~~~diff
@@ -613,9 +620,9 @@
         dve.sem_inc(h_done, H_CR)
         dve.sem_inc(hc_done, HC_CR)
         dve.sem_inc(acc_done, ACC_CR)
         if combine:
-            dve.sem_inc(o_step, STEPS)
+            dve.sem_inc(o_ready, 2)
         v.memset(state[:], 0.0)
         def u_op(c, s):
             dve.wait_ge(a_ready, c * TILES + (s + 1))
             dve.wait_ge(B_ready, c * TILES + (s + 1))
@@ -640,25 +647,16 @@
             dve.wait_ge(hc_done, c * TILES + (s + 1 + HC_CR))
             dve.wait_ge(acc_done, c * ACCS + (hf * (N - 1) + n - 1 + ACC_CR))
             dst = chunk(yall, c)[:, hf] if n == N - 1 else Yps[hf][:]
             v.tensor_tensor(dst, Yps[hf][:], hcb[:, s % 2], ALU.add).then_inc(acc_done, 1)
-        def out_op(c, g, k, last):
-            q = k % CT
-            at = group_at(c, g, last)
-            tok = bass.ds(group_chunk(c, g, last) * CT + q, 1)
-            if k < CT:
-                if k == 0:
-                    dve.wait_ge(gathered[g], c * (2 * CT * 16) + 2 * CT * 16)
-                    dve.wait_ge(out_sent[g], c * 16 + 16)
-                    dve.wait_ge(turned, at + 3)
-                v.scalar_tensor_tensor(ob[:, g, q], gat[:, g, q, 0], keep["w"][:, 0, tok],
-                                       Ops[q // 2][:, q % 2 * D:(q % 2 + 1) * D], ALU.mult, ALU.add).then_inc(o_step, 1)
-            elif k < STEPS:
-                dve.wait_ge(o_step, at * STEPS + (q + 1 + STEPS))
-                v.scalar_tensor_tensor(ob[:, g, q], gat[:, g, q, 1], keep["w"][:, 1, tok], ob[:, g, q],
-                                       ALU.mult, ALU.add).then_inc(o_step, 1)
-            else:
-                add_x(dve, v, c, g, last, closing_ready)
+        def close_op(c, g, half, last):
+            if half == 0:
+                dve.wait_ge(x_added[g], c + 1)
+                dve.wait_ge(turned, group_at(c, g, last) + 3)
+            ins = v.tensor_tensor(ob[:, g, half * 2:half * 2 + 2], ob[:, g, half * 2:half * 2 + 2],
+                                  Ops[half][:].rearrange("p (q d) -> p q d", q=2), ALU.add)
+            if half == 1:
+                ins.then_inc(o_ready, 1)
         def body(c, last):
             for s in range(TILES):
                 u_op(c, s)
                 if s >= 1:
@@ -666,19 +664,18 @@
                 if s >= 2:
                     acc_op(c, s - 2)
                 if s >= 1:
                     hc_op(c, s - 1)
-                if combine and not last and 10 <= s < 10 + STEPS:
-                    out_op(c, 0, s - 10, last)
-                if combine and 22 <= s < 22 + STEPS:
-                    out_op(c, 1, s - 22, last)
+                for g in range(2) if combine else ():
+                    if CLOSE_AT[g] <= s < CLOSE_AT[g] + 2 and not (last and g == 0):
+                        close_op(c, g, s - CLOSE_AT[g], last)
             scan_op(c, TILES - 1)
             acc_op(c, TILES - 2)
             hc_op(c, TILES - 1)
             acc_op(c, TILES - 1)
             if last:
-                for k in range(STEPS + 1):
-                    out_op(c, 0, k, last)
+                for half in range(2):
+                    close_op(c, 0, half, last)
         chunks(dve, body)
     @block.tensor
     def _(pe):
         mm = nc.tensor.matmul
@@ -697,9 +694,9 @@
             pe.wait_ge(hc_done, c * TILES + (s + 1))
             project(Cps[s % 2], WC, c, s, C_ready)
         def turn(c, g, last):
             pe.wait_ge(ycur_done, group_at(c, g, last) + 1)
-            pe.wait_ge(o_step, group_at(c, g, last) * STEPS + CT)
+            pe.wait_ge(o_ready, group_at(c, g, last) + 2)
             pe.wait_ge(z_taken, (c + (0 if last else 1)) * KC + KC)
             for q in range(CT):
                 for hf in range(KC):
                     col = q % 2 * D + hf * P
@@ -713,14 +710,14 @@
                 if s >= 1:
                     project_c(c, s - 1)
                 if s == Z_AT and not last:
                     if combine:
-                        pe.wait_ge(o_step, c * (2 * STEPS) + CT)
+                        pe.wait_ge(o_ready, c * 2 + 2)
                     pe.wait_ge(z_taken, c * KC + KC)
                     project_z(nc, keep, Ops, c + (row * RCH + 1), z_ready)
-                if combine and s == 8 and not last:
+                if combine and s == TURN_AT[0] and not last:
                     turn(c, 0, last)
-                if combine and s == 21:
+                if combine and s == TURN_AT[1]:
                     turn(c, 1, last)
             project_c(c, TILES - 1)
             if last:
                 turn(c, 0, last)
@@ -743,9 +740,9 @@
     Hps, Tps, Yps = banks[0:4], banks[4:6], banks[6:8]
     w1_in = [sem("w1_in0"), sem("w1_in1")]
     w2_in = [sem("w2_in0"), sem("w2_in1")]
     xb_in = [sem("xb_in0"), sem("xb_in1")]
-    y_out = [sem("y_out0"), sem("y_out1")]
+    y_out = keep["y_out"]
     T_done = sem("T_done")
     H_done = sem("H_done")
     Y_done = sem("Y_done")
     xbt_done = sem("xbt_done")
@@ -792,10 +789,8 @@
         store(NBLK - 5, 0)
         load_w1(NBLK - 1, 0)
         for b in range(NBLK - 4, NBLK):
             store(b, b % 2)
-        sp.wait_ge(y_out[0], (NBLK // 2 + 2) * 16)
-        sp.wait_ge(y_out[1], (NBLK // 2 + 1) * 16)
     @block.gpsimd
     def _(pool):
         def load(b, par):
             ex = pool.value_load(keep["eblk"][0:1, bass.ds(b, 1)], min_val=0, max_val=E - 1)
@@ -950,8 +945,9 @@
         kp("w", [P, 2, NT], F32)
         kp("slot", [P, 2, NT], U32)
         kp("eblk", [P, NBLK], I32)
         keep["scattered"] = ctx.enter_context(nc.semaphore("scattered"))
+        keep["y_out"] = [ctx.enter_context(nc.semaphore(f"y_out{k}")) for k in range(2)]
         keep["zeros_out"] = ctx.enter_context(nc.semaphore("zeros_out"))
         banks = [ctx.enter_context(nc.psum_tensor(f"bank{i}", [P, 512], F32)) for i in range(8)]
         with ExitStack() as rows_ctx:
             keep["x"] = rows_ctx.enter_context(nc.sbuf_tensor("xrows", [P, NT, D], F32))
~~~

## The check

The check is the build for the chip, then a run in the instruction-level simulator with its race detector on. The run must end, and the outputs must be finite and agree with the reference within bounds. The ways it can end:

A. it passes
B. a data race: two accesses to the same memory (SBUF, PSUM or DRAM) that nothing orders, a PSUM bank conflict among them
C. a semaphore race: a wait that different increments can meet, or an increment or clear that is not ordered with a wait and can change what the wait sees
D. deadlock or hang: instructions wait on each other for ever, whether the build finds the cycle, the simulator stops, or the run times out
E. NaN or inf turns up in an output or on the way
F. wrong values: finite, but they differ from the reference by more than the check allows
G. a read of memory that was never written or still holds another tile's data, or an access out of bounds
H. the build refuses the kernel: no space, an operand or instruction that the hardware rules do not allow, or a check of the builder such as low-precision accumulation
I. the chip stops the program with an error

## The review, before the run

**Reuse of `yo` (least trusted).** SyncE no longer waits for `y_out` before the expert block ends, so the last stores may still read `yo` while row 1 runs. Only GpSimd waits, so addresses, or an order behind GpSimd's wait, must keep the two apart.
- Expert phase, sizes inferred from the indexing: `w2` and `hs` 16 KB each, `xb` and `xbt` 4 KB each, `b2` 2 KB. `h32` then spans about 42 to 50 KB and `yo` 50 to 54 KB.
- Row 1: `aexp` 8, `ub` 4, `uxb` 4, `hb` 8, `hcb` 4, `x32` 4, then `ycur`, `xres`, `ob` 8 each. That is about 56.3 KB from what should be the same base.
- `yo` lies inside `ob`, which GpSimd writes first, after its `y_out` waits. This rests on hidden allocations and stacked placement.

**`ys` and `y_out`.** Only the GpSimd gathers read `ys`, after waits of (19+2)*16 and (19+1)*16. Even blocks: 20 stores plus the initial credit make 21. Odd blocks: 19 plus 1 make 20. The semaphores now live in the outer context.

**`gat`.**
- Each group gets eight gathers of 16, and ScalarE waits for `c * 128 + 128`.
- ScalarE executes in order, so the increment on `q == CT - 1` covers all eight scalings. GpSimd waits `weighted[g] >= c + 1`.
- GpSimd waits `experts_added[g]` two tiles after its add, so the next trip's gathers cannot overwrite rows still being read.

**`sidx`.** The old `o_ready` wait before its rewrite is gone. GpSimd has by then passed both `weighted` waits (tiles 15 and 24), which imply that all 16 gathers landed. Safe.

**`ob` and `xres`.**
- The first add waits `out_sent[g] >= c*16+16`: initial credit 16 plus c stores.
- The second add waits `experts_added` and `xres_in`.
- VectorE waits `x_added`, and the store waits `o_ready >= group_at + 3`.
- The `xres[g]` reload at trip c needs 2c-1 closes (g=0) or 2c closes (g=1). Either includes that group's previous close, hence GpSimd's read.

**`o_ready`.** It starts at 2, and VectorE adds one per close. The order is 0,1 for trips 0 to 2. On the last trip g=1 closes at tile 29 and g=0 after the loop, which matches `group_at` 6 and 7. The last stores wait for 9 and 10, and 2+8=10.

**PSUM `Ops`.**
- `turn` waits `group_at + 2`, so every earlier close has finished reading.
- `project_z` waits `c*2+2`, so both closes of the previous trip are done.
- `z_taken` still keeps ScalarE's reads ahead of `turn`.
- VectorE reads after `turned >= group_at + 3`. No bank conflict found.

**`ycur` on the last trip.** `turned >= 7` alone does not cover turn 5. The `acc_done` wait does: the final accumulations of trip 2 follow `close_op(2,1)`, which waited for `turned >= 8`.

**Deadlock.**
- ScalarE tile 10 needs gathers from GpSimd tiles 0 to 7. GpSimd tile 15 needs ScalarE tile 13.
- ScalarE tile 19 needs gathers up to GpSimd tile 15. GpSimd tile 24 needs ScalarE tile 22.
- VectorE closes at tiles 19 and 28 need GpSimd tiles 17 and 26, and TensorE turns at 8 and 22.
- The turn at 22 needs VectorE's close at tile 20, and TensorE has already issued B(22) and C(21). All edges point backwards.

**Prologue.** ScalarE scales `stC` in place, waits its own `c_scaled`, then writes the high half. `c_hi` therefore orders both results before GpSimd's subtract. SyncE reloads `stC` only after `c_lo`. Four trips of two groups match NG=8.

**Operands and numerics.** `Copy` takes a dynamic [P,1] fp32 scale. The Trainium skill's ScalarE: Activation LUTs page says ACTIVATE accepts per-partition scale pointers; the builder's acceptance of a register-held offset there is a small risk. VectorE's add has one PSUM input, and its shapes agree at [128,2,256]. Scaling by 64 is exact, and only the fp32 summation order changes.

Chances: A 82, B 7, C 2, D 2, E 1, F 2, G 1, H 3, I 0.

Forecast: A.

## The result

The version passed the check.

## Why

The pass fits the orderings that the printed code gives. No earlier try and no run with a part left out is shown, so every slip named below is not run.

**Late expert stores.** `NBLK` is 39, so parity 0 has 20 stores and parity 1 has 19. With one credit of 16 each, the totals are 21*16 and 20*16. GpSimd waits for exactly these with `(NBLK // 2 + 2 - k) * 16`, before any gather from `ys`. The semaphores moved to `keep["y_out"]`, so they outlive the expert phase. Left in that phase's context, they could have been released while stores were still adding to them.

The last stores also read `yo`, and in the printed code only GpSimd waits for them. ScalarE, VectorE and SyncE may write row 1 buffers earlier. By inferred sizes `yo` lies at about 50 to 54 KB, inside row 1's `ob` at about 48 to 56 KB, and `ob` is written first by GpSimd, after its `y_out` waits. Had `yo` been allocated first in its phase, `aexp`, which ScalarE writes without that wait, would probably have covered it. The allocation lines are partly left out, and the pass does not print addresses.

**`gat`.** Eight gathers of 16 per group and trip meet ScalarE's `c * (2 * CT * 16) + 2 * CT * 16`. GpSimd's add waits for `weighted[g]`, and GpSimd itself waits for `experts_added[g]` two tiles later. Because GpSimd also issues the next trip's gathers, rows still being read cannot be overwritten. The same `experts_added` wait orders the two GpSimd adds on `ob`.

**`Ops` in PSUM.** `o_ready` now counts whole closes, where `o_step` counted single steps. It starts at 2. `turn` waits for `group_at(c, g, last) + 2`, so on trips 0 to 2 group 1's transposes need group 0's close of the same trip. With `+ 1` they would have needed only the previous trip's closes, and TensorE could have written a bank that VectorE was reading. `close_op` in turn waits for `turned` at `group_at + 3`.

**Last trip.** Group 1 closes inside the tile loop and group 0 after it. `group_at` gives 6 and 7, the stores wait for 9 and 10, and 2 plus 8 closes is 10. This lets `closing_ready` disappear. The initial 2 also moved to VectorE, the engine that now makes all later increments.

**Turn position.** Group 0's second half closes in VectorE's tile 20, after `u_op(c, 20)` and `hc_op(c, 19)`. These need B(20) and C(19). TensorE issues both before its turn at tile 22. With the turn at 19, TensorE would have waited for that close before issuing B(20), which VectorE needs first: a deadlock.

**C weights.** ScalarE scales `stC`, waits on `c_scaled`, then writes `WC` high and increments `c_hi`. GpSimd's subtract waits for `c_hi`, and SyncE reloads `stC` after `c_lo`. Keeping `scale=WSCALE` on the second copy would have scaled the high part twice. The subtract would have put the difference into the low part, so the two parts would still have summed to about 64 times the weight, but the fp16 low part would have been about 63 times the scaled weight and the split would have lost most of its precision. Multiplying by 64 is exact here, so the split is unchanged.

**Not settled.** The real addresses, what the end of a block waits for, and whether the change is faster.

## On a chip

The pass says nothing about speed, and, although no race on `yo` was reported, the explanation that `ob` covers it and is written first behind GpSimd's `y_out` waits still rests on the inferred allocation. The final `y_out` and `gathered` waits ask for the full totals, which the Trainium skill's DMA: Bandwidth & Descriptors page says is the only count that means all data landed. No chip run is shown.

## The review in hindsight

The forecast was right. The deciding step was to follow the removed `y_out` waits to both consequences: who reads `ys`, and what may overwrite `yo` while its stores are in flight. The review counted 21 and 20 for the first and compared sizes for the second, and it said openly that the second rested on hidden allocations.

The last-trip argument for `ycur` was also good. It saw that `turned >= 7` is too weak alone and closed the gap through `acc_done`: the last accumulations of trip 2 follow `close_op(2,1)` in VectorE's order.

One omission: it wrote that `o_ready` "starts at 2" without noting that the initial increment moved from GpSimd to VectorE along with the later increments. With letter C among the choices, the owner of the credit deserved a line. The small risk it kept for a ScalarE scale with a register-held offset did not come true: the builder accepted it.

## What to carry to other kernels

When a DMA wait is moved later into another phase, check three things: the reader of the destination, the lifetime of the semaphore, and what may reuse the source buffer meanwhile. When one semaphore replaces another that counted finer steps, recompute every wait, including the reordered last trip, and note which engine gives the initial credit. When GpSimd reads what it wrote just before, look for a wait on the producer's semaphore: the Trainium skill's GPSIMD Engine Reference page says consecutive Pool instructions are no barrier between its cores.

----------------

All that is wanted is a faithful reproduction of the line above with "## The review, before the run", the line with "- Expert phase, sizes", and every line in between.

EXERCISE RESPONSE:
## The review, before the run

**Reuse of `yo` (least trusted).** SyncE no longer waits for `y_out` before the expert block ends, so the last stores may still read `yo` while row 1 runs. Only GpSimd waits, so addresses, or an order behind GpSimd's wait, must keep the two apart.
- Expert phase, sizes inferred from the indexing: `w2` and `hs` 16 KB each, `xb` and `xbt` 4 KB each, `b2` 2 KB. `h32` then spans about 42 to 50 KB and `yo` 50 to 54 KB.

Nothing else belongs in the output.